On 20.03.2015 21:28, V.Krishn wrote:
The concept of a simple netlink reader daemon seems nice.
But would seem extra to having another reader that reads this reader.
The concept of whole /sys tree is being re-done, even if its just not
visible(memory). I could add/suggest few changes.
Please consider concept/flow below as theoretical.

1) Your question is about the principal of putting all together in one logical process, or splitting operation into different threads. Most likely will modern multi core processors benefit from splitting into threads, as those may run on different cpu cores, but also single core machines shall gain benefit, as the pipe has buffering purposes and allow for more parallel operation.

2) The pipe is pure memory operation, which will never access any physical disk, so we do memory writes, even faster than writing anything into /sys/...

3) The reader is started on demand, that is this process is fired up only when events arrive and it shall exit, when idle. So the bigger part drops it's resources giving more to the system for other operation. Only the small netlink reader part stays in memory.
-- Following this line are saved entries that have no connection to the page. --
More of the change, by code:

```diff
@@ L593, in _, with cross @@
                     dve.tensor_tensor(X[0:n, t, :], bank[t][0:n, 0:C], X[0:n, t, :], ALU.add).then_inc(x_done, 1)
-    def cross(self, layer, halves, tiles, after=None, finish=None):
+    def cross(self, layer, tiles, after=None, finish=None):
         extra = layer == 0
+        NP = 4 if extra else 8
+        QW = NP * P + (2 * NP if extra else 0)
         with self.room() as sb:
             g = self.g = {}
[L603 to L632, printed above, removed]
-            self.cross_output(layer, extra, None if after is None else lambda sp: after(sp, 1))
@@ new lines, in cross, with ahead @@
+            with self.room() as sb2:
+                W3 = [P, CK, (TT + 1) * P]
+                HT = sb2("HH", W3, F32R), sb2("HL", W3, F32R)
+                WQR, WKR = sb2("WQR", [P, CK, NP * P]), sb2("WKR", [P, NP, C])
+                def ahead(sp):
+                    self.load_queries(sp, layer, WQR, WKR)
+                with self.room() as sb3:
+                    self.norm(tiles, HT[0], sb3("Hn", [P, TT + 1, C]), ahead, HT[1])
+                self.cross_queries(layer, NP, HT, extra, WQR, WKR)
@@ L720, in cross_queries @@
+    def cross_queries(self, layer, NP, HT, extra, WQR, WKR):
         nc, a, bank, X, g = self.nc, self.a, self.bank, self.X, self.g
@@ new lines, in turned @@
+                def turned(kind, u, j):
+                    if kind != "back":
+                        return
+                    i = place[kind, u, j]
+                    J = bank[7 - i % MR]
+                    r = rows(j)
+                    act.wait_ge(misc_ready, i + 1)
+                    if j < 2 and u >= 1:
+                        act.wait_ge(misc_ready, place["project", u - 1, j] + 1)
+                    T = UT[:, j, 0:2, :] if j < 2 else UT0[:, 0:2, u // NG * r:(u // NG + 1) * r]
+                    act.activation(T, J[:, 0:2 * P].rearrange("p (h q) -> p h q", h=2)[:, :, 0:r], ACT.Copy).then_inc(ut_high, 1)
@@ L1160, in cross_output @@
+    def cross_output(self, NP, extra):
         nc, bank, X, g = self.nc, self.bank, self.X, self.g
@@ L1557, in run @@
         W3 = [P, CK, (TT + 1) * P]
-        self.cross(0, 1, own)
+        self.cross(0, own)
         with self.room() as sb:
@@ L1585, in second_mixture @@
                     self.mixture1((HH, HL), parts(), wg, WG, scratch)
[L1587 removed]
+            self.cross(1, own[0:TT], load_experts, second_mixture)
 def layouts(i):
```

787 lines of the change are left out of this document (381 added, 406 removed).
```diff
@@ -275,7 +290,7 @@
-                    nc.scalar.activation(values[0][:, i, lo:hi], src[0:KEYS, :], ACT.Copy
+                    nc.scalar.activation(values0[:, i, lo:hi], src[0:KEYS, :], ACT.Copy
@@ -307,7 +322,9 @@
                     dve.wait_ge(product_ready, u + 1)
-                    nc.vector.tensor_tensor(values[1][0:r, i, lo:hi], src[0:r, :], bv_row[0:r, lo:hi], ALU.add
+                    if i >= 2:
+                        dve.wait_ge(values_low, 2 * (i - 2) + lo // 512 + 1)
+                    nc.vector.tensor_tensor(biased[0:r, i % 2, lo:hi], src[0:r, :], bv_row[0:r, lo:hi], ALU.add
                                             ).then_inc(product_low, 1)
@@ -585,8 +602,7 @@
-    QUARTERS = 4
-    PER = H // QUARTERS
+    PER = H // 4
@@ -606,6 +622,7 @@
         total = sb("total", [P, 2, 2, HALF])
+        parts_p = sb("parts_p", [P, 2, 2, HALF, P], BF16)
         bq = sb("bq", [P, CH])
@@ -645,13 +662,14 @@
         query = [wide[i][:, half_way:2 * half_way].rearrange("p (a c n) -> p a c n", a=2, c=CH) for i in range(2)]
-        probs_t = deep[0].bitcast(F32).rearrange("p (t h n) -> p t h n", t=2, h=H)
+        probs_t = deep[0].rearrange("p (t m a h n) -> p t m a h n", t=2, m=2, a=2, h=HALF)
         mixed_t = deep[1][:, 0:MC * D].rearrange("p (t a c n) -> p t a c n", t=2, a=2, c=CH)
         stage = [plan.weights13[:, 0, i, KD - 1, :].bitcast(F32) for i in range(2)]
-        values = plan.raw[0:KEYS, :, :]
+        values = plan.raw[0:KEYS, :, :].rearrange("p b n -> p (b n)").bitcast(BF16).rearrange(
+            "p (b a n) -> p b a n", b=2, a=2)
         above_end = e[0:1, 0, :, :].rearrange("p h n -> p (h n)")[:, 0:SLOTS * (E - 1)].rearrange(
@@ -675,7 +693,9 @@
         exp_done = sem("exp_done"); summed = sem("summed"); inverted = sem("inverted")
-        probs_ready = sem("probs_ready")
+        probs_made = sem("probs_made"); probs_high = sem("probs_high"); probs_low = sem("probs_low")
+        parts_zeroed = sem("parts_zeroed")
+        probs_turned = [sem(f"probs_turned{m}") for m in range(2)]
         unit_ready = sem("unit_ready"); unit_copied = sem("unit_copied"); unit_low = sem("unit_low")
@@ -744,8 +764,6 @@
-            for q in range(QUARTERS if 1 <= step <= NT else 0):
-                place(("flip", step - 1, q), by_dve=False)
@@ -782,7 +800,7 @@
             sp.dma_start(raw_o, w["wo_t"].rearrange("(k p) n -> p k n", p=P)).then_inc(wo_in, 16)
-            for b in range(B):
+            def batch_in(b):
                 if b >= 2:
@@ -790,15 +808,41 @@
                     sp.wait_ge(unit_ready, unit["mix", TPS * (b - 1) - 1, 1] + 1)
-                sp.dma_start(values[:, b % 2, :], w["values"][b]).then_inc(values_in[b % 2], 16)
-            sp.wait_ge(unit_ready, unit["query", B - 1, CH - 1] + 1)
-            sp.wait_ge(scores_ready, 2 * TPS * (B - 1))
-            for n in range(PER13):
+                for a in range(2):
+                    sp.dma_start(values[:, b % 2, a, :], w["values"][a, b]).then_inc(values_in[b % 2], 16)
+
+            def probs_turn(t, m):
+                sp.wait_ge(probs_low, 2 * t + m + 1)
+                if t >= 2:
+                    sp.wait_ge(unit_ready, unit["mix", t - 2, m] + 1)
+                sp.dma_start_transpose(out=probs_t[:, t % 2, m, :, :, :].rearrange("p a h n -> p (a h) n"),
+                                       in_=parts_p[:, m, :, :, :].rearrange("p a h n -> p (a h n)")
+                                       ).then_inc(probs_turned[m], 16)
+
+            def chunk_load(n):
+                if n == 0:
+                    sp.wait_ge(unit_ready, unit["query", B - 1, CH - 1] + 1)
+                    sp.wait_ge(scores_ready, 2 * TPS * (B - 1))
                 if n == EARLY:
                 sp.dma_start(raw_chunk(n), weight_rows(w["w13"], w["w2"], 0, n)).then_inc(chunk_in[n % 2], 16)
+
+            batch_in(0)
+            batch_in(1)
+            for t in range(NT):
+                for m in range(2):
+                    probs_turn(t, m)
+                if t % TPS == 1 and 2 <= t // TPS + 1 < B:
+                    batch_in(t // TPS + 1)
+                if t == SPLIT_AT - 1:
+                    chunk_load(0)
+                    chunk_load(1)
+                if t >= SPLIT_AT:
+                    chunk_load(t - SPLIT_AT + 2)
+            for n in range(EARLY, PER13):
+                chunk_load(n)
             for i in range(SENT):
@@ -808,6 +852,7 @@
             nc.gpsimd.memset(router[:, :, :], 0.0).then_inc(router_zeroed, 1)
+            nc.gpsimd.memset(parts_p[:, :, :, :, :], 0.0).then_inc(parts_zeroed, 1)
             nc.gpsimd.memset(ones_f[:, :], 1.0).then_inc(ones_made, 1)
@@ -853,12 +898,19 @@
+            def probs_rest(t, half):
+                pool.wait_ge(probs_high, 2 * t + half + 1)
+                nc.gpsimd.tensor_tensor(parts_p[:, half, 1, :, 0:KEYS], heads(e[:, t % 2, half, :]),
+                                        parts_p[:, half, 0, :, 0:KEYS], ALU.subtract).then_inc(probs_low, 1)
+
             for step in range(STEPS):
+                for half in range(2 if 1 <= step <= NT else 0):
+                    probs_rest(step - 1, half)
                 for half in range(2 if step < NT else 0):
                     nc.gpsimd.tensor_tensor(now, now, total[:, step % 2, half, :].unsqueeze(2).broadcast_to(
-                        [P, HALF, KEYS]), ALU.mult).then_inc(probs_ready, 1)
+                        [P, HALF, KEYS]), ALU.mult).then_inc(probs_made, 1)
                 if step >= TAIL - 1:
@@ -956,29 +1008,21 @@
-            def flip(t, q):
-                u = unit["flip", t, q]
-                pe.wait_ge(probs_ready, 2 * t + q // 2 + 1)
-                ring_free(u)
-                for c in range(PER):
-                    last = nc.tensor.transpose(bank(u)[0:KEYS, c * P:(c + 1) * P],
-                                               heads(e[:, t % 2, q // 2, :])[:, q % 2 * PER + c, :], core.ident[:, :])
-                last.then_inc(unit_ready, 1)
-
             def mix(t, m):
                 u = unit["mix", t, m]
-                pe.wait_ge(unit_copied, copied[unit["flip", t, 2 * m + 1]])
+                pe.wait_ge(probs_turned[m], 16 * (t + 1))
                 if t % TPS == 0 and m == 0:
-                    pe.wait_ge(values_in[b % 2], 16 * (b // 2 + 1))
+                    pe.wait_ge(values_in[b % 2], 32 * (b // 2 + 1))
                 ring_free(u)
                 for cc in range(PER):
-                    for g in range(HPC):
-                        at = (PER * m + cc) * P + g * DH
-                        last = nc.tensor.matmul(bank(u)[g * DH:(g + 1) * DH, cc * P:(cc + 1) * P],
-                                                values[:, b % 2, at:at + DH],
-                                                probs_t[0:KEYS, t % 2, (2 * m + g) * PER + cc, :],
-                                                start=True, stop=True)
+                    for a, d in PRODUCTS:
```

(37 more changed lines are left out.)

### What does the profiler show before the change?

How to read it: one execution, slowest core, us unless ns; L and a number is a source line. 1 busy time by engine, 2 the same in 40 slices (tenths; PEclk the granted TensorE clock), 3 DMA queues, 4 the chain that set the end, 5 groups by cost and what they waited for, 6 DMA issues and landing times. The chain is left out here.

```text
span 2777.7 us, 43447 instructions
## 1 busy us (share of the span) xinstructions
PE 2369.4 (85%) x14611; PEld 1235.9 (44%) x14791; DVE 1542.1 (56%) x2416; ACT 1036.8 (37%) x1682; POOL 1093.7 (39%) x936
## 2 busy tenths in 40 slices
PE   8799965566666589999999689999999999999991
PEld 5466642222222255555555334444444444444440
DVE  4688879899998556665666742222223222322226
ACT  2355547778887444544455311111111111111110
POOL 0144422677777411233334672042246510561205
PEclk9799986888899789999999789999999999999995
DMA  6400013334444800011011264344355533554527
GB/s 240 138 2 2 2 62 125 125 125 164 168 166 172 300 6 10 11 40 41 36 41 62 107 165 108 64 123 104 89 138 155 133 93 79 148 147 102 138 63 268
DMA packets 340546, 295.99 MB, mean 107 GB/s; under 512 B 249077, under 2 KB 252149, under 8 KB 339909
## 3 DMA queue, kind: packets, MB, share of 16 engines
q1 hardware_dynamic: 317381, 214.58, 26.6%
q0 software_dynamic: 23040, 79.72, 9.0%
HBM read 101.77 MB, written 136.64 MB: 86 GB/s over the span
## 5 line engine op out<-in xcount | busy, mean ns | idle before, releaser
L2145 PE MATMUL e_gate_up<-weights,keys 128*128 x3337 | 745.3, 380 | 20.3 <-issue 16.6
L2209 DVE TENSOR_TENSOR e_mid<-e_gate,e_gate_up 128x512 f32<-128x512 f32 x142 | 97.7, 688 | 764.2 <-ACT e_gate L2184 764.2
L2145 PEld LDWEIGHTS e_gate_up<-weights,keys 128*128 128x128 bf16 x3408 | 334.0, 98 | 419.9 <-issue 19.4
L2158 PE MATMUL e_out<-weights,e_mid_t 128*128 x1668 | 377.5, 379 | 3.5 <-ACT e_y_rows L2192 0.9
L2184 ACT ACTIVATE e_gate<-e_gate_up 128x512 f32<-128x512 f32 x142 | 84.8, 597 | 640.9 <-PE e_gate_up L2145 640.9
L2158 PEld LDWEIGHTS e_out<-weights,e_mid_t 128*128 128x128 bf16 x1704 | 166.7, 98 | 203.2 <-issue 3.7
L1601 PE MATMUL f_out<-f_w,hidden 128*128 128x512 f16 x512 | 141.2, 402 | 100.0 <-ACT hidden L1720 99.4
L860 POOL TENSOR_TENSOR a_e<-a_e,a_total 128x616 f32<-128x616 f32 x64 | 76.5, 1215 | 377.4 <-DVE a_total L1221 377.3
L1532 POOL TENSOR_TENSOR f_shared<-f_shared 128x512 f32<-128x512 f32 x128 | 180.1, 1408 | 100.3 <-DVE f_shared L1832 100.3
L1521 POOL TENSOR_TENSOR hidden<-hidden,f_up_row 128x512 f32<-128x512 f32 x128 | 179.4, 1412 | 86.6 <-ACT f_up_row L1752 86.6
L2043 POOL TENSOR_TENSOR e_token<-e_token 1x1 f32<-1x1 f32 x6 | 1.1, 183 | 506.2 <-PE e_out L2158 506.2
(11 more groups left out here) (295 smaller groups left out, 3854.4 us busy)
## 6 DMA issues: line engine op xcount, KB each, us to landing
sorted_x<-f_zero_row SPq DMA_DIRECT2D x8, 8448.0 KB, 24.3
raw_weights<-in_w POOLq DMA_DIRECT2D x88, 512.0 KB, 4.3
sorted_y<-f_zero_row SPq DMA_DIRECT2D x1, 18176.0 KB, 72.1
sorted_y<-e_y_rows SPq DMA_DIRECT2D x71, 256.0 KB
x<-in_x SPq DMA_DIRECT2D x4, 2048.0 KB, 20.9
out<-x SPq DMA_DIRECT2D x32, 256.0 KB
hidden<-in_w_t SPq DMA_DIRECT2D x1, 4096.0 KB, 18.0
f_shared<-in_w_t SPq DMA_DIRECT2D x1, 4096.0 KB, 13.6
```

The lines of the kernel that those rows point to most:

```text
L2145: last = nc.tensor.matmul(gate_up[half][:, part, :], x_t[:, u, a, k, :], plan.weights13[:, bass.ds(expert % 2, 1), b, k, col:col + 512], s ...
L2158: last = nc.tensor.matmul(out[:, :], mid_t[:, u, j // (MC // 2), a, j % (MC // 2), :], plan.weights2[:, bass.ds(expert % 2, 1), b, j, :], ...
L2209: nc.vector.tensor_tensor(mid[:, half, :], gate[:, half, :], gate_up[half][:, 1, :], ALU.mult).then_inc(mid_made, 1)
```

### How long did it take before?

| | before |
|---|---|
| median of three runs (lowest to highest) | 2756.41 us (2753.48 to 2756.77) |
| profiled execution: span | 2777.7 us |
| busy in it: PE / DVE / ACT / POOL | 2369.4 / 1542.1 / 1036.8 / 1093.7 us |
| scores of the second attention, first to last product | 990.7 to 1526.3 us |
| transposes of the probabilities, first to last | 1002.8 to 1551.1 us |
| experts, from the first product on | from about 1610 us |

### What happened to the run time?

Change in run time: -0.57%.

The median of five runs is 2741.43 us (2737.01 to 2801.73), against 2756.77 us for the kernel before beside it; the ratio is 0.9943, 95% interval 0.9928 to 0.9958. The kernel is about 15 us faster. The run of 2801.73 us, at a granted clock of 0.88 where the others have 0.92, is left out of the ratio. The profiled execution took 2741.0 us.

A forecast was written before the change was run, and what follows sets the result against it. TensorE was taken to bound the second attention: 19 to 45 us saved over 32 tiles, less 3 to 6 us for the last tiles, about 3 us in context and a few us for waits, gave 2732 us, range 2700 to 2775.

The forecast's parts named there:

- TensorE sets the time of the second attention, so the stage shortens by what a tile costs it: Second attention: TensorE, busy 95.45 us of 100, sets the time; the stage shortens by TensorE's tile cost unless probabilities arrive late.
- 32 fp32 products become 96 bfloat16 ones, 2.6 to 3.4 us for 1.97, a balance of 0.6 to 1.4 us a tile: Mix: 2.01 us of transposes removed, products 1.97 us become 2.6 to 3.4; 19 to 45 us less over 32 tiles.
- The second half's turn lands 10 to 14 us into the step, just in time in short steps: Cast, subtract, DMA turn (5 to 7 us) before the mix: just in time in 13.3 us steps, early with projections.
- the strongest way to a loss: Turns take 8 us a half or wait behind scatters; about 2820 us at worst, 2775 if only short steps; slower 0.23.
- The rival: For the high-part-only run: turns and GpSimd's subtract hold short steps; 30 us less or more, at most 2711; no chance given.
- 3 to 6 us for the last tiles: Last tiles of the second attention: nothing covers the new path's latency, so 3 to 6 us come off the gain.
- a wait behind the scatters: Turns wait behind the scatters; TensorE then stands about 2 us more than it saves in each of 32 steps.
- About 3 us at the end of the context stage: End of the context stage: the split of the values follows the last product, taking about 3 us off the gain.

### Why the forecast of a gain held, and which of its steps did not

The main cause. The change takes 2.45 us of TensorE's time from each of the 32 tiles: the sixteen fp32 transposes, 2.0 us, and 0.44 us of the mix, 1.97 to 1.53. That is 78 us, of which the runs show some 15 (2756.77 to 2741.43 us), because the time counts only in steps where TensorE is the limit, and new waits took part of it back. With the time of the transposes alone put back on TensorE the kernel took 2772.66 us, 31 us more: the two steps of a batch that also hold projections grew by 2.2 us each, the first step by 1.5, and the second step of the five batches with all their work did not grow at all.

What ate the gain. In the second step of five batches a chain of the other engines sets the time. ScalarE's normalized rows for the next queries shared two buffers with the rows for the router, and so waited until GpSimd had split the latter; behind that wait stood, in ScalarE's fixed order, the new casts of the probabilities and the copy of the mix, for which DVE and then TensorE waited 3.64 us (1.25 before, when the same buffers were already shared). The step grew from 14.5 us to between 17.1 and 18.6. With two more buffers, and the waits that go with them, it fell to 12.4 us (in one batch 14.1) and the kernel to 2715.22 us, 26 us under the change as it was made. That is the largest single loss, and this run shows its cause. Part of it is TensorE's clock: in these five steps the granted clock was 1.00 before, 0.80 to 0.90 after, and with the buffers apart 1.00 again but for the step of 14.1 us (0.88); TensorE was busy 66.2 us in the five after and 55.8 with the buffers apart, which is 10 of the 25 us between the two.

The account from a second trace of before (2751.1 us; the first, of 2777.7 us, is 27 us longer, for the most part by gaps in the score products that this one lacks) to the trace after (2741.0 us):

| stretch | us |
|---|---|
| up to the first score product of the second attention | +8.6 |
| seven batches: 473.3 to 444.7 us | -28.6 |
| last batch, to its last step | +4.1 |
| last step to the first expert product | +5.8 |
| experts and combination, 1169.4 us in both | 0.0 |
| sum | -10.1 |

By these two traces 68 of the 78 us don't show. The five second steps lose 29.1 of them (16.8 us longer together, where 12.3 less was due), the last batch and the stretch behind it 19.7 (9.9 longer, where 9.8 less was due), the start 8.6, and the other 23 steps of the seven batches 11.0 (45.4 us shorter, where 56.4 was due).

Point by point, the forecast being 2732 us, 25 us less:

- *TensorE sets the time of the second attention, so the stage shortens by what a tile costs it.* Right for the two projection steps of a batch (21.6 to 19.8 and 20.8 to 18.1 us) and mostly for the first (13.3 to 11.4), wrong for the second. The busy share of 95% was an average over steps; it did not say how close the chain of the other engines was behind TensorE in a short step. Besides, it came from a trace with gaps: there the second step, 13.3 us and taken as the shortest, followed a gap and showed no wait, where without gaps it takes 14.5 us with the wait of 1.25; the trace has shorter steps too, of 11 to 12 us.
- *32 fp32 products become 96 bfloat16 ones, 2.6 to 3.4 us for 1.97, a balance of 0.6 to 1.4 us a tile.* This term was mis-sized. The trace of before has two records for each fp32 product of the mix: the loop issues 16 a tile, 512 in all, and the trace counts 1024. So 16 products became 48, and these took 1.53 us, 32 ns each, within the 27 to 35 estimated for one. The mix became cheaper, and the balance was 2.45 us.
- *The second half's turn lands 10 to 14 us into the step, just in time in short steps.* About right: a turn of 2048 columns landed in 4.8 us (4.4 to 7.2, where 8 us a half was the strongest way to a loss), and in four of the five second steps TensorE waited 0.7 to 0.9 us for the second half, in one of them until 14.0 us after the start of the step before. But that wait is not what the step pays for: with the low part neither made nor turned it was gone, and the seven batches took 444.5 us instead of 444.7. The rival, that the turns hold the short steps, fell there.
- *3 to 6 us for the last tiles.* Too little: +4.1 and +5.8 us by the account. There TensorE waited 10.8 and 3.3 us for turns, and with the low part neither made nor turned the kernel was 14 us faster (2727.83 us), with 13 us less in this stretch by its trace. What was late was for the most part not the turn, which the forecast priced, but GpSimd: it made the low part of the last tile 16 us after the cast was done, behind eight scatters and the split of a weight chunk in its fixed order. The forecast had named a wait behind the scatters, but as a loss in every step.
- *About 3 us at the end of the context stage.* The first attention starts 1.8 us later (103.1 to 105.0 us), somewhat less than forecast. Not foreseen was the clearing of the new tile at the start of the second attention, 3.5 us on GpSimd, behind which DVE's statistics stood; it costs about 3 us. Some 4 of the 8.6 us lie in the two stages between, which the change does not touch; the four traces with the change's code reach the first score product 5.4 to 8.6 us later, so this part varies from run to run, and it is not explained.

4) Putting small, functional simple operations together in a pipe, is the Unix way. netlink is a long lived daemon, but concentrating on it's single job, to read from netlink, reformat the messages into textual format, then write them to stdout, make it more compatible to the Unix philosophy (IMO). And it make this piece of software even compatible with other textual Unix tools, which can give extra benefit, when you like to do need things, like display all incoming event messages on a console.